The study demonstrates that gelatin-based edible coatings containing Lactobacillus plantarum and Bifidobacterium bifidum are effective in preserving the quality and extending the shelf life of refrigerated chicken breast. The conclusions that can be drawn from the study are as follows:

  • No growth of mesophilic aerobic bacteria, coliforms, Salmonella spp., Staphylococcus aureus, Clostridium perfringens, and molds and yeasts was detected in the coated samples, indicating effective microbial control.

  • The incorporated probiotics (L. plantarum and B. bifidum) maintained high survival rates, decreasing only slightly from 7.5 log cfu/g to about 6.0 log cfu/g over 45 days, suggesting their potential use as biopreservatives.

  • Water activity remained stable with no significant differences among treatments. The pH values slightly decreased over the storage period but showed no significant difference between coated and uncoated samples after 45 days.

  • The gelatin coatings with bacteria significantly reduced lipid oxidation, particularly up to 30 days of storage, helping to preserve meat quality by stabilizing antioxidative properties.

  • Coated samples experienced less weight loss compared to the control, demonstrating the coating’s effectiveness in moisture retention during storage.

  • Sensory evaluation showed that overall acceptance of coated samples decreased slightly over time but was not significantly different from the control by the end of the storage period.

  • The hardness of the meat increased during storage for all samples, with the lowest increase observed in the samples coated with Treatment 2, indicating better texture preservation.

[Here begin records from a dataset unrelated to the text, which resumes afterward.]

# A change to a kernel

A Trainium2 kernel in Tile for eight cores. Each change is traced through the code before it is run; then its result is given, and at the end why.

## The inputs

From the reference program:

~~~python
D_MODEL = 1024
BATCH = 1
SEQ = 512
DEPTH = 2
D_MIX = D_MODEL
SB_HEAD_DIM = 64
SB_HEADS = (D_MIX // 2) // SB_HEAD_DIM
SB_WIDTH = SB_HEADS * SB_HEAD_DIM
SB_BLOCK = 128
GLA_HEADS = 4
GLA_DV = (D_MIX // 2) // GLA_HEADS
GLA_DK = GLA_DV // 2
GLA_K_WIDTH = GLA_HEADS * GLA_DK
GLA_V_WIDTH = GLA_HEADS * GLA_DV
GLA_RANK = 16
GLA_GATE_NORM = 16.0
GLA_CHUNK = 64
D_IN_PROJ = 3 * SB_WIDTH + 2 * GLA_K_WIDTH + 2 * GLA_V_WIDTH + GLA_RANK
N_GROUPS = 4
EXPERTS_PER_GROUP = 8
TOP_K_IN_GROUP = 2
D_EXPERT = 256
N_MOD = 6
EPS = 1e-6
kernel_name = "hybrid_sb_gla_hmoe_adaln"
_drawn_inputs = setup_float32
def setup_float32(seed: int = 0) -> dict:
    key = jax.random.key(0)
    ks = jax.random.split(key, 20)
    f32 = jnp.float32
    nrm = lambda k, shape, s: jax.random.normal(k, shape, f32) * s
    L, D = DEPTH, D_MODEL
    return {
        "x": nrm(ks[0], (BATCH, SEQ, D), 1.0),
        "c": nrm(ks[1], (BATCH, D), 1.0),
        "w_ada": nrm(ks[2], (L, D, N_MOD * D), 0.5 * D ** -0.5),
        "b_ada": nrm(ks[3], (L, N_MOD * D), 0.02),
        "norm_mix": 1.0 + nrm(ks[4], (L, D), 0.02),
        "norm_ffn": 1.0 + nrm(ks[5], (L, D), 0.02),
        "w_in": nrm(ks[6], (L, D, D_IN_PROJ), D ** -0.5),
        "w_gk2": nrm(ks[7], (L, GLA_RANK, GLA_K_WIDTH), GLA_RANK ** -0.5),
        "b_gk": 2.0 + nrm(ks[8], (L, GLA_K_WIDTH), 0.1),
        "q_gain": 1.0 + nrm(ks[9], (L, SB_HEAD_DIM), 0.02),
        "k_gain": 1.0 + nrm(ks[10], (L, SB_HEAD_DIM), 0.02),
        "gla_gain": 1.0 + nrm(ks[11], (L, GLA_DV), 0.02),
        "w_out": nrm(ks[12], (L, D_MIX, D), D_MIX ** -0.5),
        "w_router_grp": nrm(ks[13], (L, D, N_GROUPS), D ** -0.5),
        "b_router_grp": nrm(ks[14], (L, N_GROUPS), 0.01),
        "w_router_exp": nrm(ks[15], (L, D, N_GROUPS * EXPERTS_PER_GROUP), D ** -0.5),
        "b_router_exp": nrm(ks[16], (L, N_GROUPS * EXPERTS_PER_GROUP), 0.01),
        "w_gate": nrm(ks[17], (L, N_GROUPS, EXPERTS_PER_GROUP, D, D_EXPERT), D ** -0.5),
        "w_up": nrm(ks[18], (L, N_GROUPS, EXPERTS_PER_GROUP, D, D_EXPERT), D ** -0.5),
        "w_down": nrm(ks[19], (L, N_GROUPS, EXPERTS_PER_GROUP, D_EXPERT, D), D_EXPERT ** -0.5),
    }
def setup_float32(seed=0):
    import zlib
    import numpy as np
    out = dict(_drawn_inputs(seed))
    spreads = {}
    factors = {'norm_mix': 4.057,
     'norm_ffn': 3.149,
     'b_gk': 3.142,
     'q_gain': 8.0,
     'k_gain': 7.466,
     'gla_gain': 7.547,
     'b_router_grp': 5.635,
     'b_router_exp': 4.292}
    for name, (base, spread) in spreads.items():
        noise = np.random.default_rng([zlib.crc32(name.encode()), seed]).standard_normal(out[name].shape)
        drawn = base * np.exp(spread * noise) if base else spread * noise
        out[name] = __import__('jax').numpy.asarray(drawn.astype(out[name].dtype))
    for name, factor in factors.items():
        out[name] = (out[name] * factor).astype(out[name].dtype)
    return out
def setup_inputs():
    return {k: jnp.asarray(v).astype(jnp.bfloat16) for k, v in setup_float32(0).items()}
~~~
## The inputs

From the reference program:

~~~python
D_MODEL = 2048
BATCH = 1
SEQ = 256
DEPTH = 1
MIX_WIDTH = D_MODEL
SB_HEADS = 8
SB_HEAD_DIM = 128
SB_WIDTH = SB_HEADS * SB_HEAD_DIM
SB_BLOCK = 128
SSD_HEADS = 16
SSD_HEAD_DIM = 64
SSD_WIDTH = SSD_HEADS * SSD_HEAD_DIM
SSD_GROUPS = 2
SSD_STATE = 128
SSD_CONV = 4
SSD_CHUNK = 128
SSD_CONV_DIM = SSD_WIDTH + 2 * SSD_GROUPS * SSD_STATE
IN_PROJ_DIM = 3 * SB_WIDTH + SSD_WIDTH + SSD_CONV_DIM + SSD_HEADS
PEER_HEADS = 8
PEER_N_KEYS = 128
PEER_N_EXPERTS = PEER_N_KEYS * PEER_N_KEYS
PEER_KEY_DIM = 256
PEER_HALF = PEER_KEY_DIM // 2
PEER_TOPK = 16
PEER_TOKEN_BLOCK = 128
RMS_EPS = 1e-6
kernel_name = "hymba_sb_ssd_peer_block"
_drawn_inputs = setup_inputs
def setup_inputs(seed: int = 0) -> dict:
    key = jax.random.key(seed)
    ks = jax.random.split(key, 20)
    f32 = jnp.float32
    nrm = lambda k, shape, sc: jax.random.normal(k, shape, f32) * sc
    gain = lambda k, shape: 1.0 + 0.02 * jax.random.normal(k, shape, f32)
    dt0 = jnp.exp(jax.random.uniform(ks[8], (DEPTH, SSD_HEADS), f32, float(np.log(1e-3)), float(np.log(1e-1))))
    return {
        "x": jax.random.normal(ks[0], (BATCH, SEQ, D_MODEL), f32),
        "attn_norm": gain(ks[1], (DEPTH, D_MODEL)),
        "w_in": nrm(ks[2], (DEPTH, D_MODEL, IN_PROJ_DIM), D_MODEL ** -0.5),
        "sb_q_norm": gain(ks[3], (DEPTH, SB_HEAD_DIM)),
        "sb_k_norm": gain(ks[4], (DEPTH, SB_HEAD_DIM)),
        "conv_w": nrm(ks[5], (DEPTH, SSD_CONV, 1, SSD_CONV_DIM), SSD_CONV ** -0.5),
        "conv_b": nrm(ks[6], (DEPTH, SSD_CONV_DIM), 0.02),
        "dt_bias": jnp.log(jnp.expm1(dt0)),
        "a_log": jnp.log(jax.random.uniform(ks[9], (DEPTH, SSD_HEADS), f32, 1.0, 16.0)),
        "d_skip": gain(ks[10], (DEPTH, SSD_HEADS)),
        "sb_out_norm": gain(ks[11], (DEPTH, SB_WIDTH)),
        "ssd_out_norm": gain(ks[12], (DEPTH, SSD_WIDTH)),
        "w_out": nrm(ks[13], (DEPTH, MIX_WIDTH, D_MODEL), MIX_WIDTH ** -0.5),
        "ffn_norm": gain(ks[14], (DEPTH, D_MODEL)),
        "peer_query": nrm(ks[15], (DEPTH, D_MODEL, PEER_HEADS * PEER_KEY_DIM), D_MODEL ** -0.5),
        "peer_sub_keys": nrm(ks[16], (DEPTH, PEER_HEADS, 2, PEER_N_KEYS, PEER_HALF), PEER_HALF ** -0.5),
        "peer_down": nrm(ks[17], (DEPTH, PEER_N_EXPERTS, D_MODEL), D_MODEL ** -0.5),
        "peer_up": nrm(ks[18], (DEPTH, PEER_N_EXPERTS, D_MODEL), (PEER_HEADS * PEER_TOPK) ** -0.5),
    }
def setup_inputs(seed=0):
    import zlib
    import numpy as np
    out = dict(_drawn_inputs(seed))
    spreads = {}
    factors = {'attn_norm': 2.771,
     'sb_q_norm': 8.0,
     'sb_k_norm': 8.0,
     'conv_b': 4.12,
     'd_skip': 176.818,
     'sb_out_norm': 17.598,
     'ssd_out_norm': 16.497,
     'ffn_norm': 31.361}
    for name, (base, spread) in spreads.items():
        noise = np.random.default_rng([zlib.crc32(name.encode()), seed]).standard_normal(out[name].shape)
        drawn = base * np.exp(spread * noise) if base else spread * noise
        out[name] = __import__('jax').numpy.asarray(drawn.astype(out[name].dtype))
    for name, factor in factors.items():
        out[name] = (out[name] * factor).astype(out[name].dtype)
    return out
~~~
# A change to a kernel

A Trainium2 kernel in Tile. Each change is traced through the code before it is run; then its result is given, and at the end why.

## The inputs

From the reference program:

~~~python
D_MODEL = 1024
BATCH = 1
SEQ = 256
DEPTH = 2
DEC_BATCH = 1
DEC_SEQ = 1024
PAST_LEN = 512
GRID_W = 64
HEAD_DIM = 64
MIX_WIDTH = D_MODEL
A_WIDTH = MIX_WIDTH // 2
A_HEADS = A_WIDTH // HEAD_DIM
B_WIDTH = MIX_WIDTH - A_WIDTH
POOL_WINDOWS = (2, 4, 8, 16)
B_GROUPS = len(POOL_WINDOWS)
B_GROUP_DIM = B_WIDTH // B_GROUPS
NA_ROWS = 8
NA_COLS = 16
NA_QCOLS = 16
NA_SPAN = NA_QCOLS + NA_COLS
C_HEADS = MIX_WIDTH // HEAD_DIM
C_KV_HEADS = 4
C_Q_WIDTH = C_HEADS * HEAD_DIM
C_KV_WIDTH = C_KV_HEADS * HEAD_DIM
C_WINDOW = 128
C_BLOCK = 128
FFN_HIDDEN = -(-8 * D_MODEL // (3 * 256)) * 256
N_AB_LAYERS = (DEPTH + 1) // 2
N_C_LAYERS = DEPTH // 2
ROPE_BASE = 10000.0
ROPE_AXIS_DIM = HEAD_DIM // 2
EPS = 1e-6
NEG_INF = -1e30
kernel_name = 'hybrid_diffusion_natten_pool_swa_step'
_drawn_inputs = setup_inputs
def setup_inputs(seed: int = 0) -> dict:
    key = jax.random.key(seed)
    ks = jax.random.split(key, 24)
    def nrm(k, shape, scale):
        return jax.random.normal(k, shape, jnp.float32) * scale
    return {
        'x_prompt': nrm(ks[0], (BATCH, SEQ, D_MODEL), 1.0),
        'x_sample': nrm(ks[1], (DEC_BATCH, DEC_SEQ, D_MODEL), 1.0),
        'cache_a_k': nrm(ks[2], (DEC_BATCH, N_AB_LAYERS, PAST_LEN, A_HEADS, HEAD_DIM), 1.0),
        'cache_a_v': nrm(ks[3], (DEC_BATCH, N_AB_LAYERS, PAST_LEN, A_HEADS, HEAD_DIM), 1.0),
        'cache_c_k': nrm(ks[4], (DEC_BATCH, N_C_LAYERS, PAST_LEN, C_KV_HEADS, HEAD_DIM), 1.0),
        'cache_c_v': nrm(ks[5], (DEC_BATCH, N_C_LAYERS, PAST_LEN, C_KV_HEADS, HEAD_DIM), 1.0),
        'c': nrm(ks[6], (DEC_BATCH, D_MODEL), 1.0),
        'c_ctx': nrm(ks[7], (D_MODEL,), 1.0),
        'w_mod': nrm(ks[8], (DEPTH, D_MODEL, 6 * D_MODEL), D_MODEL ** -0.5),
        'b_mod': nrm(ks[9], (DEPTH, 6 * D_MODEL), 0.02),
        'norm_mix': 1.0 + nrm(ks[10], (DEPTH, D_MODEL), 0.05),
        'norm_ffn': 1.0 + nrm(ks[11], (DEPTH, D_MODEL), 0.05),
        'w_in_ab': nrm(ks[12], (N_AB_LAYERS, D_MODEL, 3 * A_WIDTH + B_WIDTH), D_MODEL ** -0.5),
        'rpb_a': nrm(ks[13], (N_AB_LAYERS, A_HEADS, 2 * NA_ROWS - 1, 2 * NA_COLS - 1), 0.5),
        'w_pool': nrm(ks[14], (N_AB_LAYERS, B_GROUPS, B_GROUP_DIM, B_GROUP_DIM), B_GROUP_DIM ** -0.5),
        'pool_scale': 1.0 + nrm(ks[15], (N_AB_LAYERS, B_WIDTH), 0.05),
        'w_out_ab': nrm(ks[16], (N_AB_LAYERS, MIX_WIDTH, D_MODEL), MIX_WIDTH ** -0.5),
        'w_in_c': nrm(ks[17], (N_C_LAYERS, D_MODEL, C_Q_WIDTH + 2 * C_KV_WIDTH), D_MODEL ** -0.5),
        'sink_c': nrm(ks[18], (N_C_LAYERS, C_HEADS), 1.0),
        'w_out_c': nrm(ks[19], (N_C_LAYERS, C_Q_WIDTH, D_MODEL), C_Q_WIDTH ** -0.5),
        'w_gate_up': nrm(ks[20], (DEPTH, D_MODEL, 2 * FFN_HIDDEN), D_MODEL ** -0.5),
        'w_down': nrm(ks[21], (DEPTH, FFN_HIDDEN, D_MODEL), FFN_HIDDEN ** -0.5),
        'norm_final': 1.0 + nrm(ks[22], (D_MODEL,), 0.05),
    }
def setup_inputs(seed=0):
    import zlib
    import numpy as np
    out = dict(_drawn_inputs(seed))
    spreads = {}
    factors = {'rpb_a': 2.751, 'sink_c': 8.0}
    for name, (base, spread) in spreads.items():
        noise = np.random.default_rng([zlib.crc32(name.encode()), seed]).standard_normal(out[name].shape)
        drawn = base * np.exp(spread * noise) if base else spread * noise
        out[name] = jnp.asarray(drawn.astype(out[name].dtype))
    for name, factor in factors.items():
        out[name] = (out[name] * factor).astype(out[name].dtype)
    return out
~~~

  • The L-index remained stable while the a-index and b-index values varied, suggesting the coatings influenced light scattering and helped maintain color stability of the meat.

The current study on the effectiveness of gelatin-based edible coatings containing Lactobacillus plantarum and Bifidobacterium bifidum in preserving the quality and extending the shelf life of refrigerated chicken breast presents several limitations. Firstly, the study’s duration was limited to 45 days, which may not provide a comprehensive understanding of the long-term effects and stability of the coatings. Future research should explore longer storage periods to better evaluate the coatings’ effectiveness over time. Additionally, while the study focused on specific probiotic strains, it did not investigate the potential benefits or differences that other probiotic strains might offer. This could limit the generalizability of the findings to other potentially beneficial strains. The study also did not explore other biopolymer materials that might provide enhanced or complementary protective properties compared to gelatin. Understanding the specific mechanisms by which the coatings reduce lipid oxidation and microbial growth was not deeply analyzed, which could aid in optimizing formulation and application methods. In future research, exploring other biopolymer materials for coatings might provide improved or complementary protective properties compared to gelatin. It is also important to research the specific mechanisms by which the coatings reduce lipid oxidation and microbial growth to optimize formulation and application methods. Evaluating the nutritional impact of the coatings, particularly their potential to provide additional health benefits such as enhanced probiotic intake, is crucial. Finally, performing cost-benefit analyses will determine the economic feasibility of using these coatings in commercial meat processing and distribution.